■ EXERCISE PROMPT: Give again, unaltered, the lines of the listing below that run from the line having "in simulated time." through the line having "## The review in hindsight".

+++

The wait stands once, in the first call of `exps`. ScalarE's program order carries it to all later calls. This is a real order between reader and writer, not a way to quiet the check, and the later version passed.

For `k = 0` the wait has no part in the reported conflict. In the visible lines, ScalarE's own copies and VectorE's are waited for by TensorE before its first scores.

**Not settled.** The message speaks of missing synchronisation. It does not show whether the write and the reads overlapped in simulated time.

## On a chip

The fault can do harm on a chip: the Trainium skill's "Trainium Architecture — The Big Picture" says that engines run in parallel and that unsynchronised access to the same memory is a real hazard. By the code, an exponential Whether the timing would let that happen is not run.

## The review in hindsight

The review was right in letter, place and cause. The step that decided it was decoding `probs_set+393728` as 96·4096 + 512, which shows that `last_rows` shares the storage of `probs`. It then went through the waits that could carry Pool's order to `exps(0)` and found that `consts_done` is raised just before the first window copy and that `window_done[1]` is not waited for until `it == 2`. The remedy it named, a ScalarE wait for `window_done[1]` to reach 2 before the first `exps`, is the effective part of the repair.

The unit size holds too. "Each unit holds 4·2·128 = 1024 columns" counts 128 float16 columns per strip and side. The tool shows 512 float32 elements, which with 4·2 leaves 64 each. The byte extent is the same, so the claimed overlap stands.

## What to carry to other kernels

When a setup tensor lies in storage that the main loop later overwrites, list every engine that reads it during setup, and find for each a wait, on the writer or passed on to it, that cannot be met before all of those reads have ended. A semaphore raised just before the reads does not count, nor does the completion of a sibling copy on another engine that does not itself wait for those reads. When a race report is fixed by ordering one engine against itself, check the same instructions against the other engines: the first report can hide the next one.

+++

■ FINISHED TASK:
**Not settled.** The message speaks of missing synchronisation. It does not show whether the write and the reads overlapped in simulated time.

## On a chip

The fault can do harm on a chip: the Trainium skill's "Trainium Architecture — The Big Picture" says that engines run in parallel and that unsynchronised access to the same memory is a real hazard. By the code, an exponential Whether the timing would let that happen is not run.

## The review in hindsight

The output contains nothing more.